URL-seen vs content-seen — what does each hash?
Address vs body.
URL-seen hashes the normalized URL to avoid refetching an address. Content-seen hashes the page content to avoid re-storing the same body under different URLs.
Why BFS instead of DFS?
Think per-host load.
DFS chases one host deep and back-to-back, which is the hammering politeness forbids. BFS spreads work across many hosts, so per-host pacing always has other work.
Why does DNS need its own subsystem?
One lookup per URL.
A fresh lookup per URL crushes the resolver. DNS is a tier-one dependency needing a local + cluster cache, bounded timeouts, and batch pre-resolution.
What sets a page's recrawl interval?
Two factors, multiplied.
Importance × change rate, per-URL. Busy important pages recrawl in minutes; static unimportant ones in weeks. Conditional GETs confirm freshness cheaply.

Check yourself

Q1 In the URL frontier, what do the back queues decide?
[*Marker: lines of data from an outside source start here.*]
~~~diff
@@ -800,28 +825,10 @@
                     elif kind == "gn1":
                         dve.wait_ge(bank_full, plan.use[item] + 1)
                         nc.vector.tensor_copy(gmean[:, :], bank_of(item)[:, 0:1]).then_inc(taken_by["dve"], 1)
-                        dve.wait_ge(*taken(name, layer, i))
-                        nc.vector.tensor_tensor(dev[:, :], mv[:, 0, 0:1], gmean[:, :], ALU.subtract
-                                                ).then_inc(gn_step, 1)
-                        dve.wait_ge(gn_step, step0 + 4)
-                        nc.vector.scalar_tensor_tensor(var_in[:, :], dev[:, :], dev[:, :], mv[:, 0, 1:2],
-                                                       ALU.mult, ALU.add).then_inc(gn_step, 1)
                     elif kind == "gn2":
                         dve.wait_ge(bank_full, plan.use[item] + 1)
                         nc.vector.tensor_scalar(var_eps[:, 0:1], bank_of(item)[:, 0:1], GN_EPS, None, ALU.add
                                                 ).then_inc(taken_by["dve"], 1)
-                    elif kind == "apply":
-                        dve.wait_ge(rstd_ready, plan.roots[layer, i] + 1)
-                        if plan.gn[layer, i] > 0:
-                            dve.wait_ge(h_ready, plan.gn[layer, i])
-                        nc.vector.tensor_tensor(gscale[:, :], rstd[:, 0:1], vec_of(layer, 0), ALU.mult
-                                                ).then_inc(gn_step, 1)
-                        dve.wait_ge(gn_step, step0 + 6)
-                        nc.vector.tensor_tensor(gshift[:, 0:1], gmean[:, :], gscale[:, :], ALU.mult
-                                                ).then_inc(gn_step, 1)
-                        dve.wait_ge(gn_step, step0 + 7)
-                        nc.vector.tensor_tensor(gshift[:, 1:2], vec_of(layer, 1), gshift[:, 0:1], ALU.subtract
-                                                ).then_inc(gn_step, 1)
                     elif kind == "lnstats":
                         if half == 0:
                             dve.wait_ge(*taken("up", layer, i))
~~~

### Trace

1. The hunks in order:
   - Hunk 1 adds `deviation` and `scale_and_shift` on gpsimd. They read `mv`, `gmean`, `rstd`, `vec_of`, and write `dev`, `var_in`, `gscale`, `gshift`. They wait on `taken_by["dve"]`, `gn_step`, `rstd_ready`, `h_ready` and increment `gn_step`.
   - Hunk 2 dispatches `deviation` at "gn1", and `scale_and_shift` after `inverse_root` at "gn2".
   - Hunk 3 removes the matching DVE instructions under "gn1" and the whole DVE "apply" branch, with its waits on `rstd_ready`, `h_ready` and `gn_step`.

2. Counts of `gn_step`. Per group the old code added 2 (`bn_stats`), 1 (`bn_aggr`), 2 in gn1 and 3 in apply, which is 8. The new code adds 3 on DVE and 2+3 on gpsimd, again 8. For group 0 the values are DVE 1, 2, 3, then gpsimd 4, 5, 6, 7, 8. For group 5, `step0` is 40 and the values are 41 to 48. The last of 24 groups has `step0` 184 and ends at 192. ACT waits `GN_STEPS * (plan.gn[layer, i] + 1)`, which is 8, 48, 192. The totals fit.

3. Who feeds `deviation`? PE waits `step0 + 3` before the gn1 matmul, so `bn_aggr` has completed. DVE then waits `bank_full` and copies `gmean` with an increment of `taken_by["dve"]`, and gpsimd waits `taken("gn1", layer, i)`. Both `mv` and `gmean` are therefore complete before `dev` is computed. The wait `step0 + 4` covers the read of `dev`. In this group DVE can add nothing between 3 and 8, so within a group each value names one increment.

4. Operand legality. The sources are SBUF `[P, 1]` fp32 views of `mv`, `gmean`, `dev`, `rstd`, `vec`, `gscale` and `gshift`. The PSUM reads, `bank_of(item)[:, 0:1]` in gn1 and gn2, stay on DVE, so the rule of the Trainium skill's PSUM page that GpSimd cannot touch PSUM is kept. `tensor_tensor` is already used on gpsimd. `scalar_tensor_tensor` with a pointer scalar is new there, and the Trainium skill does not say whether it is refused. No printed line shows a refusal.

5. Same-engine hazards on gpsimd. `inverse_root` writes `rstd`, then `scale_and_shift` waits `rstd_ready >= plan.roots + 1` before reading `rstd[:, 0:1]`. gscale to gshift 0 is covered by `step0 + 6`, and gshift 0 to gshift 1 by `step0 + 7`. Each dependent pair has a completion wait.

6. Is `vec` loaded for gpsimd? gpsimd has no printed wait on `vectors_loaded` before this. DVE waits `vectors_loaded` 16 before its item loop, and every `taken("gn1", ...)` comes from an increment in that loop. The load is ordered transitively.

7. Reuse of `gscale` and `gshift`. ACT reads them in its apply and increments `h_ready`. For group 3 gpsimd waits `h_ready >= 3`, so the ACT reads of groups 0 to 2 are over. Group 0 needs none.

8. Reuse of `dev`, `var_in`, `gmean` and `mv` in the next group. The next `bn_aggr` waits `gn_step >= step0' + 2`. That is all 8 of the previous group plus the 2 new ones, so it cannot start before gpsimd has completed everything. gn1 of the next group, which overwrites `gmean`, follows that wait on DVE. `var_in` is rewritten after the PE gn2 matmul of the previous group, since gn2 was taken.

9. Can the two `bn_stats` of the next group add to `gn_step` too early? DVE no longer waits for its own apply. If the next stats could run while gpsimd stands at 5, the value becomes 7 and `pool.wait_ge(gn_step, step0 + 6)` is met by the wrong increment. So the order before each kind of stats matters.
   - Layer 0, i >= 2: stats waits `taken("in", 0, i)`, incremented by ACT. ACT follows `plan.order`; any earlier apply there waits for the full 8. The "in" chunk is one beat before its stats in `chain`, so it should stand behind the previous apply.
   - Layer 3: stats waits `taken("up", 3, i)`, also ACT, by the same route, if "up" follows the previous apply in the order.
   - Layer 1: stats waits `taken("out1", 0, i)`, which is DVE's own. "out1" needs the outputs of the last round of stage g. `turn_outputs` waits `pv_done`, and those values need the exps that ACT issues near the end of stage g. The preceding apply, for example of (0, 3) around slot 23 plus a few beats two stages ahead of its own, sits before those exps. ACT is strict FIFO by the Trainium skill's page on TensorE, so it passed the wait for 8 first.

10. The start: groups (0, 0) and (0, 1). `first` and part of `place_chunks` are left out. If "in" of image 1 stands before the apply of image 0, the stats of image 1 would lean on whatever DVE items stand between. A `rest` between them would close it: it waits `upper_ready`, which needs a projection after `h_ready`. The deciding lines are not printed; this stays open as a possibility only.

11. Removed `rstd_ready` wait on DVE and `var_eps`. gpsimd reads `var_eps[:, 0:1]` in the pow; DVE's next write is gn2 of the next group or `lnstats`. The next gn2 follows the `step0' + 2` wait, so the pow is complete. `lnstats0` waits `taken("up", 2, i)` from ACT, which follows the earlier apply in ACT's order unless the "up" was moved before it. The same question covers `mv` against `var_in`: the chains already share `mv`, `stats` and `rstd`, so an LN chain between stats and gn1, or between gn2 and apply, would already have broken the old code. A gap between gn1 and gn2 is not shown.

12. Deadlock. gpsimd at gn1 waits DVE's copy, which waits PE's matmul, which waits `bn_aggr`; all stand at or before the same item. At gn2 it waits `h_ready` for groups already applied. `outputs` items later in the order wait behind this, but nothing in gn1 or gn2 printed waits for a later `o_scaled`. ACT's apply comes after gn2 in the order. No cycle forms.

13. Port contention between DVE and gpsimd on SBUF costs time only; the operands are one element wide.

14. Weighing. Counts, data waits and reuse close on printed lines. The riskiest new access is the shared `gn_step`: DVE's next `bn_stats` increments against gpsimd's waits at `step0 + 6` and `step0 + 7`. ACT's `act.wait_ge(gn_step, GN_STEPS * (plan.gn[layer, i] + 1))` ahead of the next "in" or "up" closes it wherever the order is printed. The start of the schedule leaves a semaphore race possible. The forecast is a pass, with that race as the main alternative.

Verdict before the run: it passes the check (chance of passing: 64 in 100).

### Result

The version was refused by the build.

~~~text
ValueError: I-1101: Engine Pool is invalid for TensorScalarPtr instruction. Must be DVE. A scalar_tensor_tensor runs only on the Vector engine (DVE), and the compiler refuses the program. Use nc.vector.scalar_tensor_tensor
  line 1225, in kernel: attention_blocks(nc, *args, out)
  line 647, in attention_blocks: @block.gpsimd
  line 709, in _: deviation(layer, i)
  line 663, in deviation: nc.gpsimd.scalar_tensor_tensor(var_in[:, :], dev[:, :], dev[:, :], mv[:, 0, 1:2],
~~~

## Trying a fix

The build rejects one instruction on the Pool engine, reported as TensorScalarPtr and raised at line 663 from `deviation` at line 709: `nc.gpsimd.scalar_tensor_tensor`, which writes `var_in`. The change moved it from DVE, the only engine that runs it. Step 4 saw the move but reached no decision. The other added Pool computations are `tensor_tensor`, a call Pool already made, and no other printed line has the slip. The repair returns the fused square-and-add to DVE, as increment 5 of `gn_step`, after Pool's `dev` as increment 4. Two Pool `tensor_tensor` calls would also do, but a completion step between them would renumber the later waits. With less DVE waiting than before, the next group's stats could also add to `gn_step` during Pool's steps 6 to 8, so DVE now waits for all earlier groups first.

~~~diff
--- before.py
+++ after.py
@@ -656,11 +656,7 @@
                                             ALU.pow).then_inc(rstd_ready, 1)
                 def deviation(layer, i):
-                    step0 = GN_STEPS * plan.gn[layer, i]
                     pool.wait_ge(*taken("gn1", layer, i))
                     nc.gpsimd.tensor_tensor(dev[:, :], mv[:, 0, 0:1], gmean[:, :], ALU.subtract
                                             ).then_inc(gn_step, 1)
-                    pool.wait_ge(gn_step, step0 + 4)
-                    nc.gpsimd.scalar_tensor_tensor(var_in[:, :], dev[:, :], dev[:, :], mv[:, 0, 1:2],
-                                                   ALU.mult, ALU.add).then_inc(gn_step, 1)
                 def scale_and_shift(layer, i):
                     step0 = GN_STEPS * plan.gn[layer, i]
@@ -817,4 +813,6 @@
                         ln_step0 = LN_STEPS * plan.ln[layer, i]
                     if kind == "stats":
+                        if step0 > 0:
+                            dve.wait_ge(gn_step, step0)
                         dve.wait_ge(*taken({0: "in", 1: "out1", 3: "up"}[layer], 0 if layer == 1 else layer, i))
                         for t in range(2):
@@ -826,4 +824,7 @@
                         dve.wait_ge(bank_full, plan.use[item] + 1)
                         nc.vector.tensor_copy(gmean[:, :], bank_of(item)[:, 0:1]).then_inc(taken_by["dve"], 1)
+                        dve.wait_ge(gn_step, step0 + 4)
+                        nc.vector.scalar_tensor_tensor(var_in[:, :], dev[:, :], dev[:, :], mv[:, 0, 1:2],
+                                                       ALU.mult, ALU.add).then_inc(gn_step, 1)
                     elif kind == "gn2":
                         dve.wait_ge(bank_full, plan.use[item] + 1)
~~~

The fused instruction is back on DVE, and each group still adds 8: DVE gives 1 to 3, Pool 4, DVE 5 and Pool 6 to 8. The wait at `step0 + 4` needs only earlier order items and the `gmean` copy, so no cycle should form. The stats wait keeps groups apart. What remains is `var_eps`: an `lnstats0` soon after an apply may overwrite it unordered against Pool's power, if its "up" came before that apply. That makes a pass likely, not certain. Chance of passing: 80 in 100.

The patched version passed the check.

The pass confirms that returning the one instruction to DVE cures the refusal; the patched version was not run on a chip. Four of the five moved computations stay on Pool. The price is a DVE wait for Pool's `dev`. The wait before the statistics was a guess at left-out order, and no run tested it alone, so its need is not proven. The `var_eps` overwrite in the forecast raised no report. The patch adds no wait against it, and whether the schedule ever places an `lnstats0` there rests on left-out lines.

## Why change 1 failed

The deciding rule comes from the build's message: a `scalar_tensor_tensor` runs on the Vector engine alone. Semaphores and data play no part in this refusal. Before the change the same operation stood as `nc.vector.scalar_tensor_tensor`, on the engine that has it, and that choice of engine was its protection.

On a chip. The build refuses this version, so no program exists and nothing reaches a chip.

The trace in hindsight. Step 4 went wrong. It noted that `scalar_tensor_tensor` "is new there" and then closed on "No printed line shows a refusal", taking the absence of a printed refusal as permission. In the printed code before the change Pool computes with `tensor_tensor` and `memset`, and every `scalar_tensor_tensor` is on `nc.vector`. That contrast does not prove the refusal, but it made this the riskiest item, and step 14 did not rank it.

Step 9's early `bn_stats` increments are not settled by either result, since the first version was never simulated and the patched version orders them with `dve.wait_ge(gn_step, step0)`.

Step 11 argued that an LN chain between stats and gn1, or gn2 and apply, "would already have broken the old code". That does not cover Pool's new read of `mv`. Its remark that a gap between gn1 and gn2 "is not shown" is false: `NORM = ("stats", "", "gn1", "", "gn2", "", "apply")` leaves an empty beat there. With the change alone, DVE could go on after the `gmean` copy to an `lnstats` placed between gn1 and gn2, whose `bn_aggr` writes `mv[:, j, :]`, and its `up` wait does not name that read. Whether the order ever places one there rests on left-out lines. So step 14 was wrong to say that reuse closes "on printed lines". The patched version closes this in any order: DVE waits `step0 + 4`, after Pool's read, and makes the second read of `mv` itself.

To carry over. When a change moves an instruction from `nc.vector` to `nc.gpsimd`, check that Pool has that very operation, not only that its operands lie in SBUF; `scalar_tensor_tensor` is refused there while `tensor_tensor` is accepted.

Why: Back queues hold one host each and a per-host timer paces them — they decide when a host may be hit. Front queues decide what to crawl by priority.
Q2 Two different URLs return byte-for-byte identical HTML. Which catches it?
Why: The addresses differ, so URL-seen passes both. Only a hash of the page content sees that the bodies match and skips storing the duplicate.
Q3 Why does a web crawler traverse breadth-first, not depth-first?
Why: DFS chases one site's links back-to-back, pounding that host. BFS spreads work across many hosts so per-host pacing always has other work to do.
Q4 Why is DNS resolution treated as its own crawler subsystem?
Why: A fresh lookup for every URL turns DNS into a bottleneck, so it gets its own cache (local plus cluster-wide), bounded timeouts, and batch pre-resolution.
Q5 When sharding a distributed crawler, what is hashed to a shard?
Why: Hashing on host keeps every per-host queue and timer inside one shard, so the politeness invariant holds without shards coordinating rate limits.